Dangerous Outcomes: Full System Compromise
Within the case of the brand new bug, an assault can result in a bunch of game-changing outcomes for SMBs, based on the researchers — in some circumstances, company-ending outcomes.
These embody the theft of delicate knowledge saved on the router, similar to keys and administrative passwords that might be used to pivot additional into the community to ship ransomware or different malware. Espionage-minded attackers might additionally achieve entry to the interior sources situated on the LAN that might usually require VPN entry; launch man-in-the-middle (MitM) assaults to spy on DNS requests and different unencrypted visitors flowing from customers via the router; and attaining packet seize of the info going via any port of the router. Different kinds of assaults embody including the gadget to a botnet for distributed denial-of-service (DDoS) or cryptomining functions.
Even failed exploitation makes an attempt may be problematic, based on Trellix, ensuing within the gadget rebooting or a DoS situation that might lock out customers from accessing firm sources on the LAN.
Below the Hood with CVE-2022-32548
The RCE bug particularly impacts the Vigor 3910 and 28 different DrayTek fashions sharing the identical codebase (an inventory is included within the Trellix advisory). The researchers observe that it stems from a buffer overflow within the login web page for the gadgets’ Internet administration interface (/cgi-bin/wlogin.cgi).
“An attacker may provide a rigorously crafted username and/or password as base64 encoded strings contained in the fields aa and ab of the login web page,” based on the write-up. “This might trigger the buffer overflow to set off as a consequence of a logic bug within the dimension verification of those encoded strings.”
As proven in a proof-of-concept (PoC) exploit video, attackers can then take over of the DrayOS working system that implements the router functionalities.
“On gadgets which have an underlying Linux working system (such because the Vigor 3910) it’s then doable to pivot to the underlying working system and set up a dependable foothold on the gadget and native community,” the researchers clarify. “Units which are operating the DrayOS as a bare-metal working system might be tougher to compromise because it requires that an attacker has higher understanding of the DrayOS internals.”
Learn how to Defend Towards SMB/SOHO Router Assaults
For companies utilizing DrayTek routers, safety from assault begins with patching and ensuring the firmware is all the time updated.
Past that, Trellix researchers advocate that admins ought to by no means expose the administration interface to the Web until completely required; and whether it is, they need to implement two-factor authentication (2FA) and IP restrictions to attenuate danger.
As soon as the patch is utilized admins must also confirm that port mirroring, DNS settings, licensed VPN entry, and some other related settings haven’t been tampered with within the administration interface. And they need to change the password of the gadgets and revoke any secret saved on the router that will have been accessed previous to patching.

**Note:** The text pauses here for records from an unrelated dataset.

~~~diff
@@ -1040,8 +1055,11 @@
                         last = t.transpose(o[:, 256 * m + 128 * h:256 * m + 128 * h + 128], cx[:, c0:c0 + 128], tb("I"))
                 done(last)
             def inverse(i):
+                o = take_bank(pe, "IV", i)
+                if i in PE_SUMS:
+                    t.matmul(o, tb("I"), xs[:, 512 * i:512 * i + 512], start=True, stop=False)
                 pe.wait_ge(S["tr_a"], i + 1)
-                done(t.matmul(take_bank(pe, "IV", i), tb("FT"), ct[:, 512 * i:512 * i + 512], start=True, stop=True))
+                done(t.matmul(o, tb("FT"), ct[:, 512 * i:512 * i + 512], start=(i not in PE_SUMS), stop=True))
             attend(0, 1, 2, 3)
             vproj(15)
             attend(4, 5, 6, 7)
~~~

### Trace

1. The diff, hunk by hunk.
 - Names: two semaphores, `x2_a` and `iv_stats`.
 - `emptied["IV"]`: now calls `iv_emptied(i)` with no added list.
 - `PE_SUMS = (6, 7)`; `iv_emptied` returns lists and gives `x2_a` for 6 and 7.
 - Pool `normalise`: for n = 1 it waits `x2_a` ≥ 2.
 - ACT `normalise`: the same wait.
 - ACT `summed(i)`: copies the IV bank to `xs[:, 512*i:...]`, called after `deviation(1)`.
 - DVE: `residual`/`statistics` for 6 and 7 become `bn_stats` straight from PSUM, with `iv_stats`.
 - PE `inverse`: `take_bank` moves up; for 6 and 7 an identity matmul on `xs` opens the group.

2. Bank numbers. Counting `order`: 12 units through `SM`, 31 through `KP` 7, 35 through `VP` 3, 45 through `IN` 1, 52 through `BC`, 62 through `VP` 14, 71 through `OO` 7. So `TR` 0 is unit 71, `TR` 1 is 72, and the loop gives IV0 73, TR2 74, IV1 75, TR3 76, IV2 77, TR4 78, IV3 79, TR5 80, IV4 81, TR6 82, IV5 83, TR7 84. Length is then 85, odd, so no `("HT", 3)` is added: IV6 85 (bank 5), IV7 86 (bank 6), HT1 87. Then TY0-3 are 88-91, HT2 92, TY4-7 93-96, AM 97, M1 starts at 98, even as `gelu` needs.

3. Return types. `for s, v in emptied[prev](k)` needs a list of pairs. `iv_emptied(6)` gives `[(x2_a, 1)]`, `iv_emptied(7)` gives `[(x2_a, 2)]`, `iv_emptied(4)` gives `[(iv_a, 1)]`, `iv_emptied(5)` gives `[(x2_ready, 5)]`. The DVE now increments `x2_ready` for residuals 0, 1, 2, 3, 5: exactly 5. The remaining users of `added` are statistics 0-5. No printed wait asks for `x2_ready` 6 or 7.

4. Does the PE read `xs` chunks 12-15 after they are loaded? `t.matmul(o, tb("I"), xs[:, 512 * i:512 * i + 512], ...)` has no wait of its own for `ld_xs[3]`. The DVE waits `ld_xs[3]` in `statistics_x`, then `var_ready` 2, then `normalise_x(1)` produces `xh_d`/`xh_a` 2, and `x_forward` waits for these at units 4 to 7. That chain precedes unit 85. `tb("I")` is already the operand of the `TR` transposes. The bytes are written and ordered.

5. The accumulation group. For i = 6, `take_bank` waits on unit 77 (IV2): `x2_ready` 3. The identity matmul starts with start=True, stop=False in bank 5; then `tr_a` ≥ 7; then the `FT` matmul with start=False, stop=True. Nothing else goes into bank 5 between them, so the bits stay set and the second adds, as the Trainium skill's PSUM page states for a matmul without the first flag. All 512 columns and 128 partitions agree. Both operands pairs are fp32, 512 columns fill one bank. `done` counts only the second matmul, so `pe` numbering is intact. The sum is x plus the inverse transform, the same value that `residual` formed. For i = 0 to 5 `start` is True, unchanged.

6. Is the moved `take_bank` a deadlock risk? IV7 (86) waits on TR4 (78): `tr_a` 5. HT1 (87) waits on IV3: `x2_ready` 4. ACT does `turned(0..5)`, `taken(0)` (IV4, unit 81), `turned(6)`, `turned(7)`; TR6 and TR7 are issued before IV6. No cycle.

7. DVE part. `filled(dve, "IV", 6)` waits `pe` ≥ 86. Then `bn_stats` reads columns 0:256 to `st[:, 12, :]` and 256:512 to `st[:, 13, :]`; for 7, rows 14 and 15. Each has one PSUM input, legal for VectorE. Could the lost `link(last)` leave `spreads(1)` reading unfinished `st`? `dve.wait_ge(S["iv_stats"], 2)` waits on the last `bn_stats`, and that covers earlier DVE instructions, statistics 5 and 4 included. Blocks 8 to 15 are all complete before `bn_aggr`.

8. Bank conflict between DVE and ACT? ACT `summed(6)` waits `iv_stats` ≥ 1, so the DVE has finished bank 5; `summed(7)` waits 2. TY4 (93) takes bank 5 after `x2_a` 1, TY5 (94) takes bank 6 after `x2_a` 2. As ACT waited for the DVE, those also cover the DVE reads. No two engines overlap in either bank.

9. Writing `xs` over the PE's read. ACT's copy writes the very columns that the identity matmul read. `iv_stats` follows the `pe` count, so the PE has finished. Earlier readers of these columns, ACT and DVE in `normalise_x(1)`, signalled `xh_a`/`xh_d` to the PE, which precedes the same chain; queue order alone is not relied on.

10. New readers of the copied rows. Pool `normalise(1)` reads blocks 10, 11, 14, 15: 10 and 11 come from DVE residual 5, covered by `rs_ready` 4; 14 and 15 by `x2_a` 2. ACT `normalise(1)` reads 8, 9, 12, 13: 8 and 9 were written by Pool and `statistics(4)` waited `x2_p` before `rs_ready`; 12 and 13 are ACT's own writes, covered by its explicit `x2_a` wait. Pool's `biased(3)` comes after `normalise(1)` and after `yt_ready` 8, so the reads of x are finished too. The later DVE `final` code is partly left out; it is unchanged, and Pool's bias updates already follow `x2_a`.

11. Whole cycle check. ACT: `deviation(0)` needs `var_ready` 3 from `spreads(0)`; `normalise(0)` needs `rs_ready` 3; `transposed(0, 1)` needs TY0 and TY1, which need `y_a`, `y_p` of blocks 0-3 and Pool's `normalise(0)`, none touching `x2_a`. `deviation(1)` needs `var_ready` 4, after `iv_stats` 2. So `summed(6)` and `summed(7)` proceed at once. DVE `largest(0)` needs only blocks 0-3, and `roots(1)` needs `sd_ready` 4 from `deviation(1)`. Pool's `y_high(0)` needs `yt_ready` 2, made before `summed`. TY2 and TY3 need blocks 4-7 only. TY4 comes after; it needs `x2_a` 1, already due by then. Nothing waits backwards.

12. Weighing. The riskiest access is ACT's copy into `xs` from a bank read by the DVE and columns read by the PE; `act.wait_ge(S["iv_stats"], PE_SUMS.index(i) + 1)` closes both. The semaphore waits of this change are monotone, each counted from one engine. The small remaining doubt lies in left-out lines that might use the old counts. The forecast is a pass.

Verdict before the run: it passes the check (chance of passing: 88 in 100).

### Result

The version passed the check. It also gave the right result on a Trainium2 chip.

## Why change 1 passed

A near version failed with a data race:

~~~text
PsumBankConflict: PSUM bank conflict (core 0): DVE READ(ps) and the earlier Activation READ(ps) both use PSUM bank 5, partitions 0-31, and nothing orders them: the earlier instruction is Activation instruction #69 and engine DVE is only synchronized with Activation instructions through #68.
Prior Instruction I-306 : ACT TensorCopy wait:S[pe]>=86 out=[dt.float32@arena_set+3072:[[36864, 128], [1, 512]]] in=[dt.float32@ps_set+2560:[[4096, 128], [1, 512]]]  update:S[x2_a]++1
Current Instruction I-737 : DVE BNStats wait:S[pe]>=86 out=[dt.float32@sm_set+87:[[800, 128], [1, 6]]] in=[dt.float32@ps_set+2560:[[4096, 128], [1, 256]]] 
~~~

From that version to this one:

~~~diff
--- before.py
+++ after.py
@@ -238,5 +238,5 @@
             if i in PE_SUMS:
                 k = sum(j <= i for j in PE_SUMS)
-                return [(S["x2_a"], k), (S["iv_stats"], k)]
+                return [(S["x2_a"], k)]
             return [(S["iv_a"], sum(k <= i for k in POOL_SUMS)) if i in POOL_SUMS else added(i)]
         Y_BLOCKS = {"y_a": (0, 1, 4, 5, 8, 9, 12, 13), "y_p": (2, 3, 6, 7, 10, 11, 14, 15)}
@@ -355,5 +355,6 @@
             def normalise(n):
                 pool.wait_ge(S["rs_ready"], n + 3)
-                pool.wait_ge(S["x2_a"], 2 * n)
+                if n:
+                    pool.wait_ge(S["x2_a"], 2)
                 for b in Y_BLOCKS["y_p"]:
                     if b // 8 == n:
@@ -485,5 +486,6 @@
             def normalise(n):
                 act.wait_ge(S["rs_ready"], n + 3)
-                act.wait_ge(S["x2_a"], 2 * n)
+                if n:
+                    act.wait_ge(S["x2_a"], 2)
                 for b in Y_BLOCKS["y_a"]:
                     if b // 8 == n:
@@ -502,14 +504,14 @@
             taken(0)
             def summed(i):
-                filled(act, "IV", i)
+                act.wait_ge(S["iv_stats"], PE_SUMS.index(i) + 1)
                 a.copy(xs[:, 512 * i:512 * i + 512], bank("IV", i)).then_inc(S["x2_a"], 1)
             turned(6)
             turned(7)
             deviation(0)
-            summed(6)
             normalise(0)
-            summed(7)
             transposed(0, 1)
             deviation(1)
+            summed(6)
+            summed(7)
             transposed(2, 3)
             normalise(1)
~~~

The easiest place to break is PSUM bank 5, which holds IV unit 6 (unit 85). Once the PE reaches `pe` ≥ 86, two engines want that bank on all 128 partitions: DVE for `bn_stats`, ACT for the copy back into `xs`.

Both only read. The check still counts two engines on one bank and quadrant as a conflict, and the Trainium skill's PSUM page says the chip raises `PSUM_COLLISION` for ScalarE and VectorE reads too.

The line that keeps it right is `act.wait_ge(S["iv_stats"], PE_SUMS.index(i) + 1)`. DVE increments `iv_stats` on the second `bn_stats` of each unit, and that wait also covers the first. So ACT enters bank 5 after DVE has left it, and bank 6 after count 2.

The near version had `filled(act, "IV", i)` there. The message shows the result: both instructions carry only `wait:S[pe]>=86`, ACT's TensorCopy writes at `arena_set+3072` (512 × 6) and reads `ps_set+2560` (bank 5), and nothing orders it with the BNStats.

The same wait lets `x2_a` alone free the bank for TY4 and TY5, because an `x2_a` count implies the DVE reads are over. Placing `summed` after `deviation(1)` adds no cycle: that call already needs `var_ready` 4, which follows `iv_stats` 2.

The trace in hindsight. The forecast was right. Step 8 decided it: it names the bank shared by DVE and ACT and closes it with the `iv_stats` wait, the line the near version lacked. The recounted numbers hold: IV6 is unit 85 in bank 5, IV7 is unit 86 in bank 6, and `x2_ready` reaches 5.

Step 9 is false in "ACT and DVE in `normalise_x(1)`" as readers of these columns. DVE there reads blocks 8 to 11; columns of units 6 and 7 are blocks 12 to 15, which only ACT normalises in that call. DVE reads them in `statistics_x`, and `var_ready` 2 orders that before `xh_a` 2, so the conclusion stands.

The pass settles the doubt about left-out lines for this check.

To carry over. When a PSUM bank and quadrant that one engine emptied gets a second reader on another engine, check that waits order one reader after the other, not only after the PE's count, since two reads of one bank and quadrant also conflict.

For these firms that may’t patch straight away, Trellix researchers say that monitoring for compromise needs to be a precedence.
“Exploitation makes an attempt may be detected by logging/alerting when a malformed base64 string is distributed through a POST request to the /cgi-bin/wlogin.cgi end-point on the net administration interface router,” they observe. “Base64 encoded strings are anticipated to be discovered within the aa and ab fields of the POST request. Malformed base64 strings indicative of an assault would have an abnormally excessive variety of %3D padding. Any quantity over three needs to be thought of suspicious.”